On 101 birth anniversary, Google pays tribute to Kaifi Azmi: Learn More
On the occasion of 101 birth anniversary of poet, songwriter, and social advocate google shared a doodle paying tribute to his great work. Born as Syed Athar Hussain Rizvi on January 14, 1919, in Azamgarh, Uttar Pradesh. Azmi composed his first poem when he was just 11-year old.
He is remembered as the one who brought Urdu literature to Indian motion pictures. Together with Pirzada Qasim, Juan Elia and others, he participated in the most memorable mushairas of the twentieth century.
Interesting facts about Kaifi Azmi:
At age eleven, Azmi wrote his first ghazal Itna To Zindagi Mein Kisi Ki Khalal Pade and somehow managed to get himself invited to a mushaira and over there, he recited a ghazal, rather a couplet of the ghazal which was very much appreciated by the president of the mushaira, Mani Jaisi, but most of the people, including his father, though he recited his elder brother’s ghazal. When his elder brother denied it, his father and his clerk decided to test his poetic talent. They gave him one of the lines of a couplet and asked him to write a ghazal in the same meter and rhyme. Azmi accepted the challenge and completed a ghazal. This particular ghazal was to become a rage in undivided India and it was immortalized as it was sung by legendary ghazal singer, Begum Akhtar.

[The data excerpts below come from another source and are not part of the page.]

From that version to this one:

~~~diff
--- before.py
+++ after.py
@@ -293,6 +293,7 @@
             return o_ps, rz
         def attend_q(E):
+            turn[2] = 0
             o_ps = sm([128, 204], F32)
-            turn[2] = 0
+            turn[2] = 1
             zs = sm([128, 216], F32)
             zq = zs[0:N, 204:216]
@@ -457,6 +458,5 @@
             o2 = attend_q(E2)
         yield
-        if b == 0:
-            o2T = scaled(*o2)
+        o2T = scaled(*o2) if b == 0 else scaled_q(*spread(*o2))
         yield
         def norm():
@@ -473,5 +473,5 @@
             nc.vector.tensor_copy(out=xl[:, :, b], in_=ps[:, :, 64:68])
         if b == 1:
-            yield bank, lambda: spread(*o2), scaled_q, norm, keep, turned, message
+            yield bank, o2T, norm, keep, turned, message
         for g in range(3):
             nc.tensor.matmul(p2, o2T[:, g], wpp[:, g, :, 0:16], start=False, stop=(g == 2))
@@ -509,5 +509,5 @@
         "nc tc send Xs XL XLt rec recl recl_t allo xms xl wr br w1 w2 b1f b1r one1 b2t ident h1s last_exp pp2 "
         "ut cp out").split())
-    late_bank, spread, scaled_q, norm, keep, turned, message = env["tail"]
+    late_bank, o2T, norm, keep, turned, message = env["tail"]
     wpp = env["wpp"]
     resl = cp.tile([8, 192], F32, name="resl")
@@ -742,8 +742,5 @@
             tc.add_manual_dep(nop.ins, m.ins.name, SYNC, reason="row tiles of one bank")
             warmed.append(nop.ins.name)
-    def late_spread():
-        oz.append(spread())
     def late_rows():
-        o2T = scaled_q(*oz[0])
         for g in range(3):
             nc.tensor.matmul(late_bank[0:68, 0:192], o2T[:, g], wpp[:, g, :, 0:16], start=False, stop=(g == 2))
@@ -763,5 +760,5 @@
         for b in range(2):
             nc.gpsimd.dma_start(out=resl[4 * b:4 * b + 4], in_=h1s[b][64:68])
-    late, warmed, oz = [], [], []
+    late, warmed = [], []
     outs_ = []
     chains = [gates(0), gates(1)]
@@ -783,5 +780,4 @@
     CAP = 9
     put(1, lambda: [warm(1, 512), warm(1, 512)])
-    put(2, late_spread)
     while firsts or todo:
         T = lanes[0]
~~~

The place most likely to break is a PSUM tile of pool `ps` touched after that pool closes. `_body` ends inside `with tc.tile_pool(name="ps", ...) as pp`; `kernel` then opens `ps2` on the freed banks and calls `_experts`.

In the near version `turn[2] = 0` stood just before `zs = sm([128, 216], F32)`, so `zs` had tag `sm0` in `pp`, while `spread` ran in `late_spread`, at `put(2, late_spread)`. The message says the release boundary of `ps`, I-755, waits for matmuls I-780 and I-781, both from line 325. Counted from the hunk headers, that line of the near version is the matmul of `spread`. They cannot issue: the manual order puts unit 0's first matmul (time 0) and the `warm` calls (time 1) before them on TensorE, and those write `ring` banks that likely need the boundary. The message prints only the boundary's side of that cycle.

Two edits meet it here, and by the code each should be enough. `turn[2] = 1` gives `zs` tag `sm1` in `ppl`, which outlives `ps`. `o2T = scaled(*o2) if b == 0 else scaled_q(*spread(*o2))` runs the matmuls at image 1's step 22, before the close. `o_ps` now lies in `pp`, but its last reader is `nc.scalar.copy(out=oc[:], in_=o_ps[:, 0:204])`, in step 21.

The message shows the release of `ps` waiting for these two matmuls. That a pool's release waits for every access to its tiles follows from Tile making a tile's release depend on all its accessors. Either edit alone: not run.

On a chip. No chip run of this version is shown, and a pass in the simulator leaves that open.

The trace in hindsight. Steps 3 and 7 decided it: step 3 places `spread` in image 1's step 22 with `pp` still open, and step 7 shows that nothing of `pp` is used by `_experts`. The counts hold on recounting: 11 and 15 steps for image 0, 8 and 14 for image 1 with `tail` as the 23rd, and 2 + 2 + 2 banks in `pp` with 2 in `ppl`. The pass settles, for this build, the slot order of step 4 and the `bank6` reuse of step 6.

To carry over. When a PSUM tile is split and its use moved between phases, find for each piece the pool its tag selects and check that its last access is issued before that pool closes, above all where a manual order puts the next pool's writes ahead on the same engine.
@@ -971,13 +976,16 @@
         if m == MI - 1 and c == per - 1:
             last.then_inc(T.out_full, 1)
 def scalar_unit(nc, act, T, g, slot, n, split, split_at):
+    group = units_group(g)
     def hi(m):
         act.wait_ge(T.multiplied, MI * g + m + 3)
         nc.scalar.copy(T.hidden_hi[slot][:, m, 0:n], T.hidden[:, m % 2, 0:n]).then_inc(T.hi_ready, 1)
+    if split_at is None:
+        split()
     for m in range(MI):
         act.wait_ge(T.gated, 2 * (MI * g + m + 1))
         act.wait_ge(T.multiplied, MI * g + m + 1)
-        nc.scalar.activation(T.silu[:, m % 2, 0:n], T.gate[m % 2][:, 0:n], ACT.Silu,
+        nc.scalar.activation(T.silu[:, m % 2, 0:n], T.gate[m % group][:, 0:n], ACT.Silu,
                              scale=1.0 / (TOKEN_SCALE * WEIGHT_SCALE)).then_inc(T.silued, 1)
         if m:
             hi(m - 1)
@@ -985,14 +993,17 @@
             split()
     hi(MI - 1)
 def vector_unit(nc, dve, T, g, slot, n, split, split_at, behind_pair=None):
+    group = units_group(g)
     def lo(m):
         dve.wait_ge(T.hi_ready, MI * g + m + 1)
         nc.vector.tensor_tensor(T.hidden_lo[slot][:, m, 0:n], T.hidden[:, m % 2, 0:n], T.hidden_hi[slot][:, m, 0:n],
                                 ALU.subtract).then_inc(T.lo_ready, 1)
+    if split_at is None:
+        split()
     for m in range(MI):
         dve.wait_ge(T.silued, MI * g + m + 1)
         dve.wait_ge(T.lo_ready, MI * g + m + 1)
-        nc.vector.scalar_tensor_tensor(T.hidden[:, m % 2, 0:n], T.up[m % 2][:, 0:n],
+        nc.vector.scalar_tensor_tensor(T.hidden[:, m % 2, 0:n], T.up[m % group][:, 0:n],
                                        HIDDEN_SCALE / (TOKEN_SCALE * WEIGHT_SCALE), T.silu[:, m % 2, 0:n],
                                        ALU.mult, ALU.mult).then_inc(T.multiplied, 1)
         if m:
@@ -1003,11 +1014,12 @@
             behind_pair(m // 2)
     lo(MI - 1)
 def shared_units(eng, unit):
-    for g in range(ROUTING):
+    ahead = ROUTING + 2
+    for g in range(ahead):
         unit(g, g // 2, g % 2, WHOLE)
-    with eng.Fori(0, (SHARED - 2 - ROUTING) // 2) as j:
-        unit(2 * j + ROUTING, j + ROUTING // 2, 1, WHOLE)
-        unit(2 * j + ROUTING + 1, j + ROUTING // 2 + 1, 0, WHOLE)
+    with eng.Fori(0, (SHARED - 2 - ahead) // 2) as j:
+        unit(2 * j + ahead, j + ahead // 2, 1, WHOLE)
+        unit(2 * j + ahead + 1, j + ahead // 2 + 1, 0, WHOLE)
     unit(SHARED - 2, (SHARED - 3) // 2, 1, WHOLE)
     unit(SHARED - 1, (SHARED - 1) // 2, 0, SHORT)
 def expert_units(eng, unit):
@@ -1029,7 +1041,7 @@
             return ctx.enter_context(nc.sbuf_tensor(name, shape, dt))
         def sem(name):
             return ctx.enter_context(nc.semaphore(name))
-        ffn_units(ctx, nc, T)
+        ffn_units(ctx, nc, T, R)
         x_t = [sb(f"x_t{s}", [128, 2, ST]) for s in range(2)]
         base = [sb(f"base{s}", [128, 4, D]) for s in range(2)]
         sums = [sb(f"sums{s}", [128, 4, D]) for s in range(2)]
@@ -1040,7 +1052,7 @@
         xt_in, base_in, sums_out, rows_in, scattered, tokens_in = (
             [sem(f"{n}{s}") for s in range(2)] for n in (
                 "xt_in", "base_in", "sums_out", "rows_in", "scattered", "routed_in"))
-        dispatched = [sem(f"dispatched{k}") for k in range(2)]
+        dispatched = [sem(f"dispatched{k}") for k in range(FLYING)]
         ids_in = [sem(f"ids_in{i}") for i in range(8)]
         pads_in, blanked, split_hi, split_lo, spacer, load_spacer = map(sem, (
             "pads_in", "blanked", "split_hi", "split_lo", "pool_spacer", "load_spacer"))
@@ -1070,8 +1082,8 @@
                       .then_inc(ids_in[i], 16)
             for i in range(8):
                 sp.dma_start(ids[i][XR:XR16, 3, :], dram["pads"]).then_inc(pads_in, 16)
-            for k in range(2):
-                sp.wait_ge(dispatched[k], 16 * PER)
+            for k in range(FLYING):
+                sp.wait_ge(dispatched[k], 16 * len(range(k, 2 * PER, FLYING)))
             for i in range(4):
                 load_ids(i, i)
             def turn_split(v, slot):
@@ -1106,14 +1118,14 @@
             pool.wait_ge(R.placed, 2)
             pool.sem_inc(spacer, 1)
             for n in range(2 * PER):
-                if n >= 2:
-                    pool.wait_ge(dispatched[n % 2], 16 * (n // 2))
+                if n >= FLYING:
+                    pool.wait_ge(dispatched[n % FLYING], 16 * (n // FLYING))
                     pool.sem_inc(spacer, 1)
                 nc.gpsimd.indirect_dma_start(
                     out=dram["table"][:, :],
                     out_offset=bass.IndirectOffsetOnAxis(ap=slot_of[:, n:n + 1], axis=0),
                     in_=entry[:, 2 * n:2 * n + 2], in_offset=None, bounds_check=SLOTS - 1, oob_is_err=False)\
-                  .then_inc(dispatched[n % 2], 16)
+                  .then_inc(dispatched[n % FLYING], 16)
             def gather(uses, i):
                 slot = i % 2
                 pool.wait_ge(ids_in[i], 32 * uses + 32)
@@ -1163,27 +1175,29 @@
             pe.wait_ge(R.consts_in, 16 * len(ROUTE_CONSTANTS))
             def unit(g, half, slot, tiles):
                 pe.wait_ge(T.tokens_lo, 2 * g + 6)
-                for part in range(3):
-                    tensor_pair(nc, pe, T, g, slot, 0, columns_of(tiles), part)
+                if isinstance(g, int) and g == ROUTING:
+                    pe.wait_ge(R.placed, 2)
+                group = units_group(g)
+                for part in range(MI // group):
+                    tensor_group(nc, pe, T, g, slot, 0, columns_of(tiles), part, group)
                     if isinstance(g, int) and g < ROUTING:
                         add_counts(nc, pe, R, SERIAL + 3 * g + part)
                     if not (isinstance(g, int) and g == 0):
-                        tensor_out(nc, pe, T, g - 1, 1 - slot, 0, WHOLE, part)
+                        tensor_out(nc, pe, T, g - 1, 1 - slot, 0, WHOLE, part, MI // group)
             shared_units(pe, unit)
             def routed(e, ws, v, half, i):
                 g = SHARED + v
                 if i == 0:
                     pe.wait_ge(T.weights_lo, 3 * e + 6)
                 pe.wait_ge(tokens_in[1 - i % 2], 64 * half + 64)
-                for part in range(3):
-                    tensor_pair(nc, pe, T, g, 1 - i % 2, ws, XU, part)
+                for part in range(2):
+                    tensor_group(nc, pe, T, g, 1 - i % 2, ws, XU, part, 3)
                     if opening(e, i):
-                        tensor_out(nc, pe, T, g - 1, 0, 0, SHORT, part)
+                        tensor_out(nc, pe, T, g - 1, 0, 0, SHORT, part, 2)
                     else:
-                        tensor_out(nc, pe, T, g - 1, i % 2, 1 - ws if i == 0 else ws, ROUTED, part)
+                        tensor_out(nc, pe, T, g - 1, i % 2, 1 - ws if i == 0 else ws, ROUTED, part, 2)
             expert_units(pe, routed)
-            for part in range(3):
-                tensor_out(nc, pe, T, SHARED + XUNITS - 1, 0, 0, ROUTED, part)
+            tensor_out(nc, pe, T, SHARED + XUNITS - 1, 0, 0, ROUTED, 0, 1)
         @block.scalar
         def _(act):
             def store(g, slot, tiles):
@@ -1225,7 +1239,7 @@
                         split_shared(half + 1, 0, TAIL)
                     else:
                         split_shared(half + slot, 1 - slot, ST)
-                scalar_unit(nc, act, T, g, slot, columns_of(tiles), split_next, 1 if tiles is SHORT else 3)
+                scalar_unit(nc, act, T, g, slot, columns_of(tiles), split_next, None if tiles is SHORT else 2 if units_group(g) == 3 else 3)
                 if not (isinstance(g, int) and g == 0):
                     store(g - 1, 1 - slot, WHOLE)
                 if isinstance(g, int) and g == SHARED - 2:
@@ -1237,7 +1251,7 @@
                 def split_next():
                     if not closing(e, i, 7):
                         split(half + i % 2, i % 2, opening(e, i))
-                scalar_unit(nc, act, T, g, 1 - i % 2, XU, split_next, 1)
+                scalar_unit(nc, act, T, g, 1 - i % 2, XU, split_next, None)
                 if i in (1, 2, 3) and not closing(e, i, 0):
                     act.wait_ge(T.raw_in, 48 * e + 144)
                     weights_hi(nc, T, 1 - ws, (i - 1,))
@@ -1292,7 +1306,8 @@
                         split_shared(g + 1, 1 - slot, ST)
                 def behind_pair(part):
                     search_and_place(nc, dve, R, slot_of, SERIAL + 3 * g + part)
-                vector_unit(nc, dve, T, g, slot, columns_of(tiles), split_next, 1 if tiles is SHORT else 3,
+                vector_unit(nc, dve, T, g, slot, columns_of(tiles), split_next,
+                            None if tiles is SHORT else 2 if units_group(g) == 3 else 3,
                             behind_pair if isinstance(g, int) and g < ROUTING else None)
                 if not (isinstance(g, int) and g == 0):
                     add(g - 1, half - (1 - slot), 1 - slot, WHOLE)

In Bombay, he joined Ali Sardar Jafri in writing for the party’s paper, Qaumi Jung. In 1947, he visited Hyderabad to participate in a mushaira. There he met, fell in love with and married a woman named Shaukat Azmi. She later became a renowned actress in theatre and films. They had two children together, Shabana Azmi (b. 1950), a renowned actress of Indian cinema and Baba Azmi, a noted cameraman.
His early work as a writer was mainly for Nanubhai Vakil’s films like Yahudi Ki Beti (1956), Parvin (1957), Miss Punjab Mail (1958) and Id Ka Chand (1958). His greatest feat as a writer was Chetan Anand’s Heer Raanjha (1970) wherein the entire dialogue of the film was in verse. It was a tremendous achievement and one of the greatest feats of Hindi film writing. Azmi also won great critical accolades for the script, dialogues, and lyrics of M. S. Sathyu’s Garam Hawa (1973), based on a story by Ishmat Chughtai.
He was the recipient of Padma Shri, India’s fourth-highest civilian award. Besides he was awarded the Uttar Pradesh Urdu Academy Award and the Sahitya Akademi Award for Urdu for his collection Awaara Sajde, Special Award of Maharashtra Urdu Academy, Soviet Land Nehru Award, Lotus Award from the Afro-Asian Writers’ Association, and President’s Award for national integration. In 1998, Government of Maharashtra conferred the Jyaneshwara Award on him. He was also honored with the prestigious Sahitya Akademi Fellowship for lifetime achievement.
The government has also inaugurated a train named “Kaifiyat Express” which runs from his hometown Azamgarh to Old Delhi.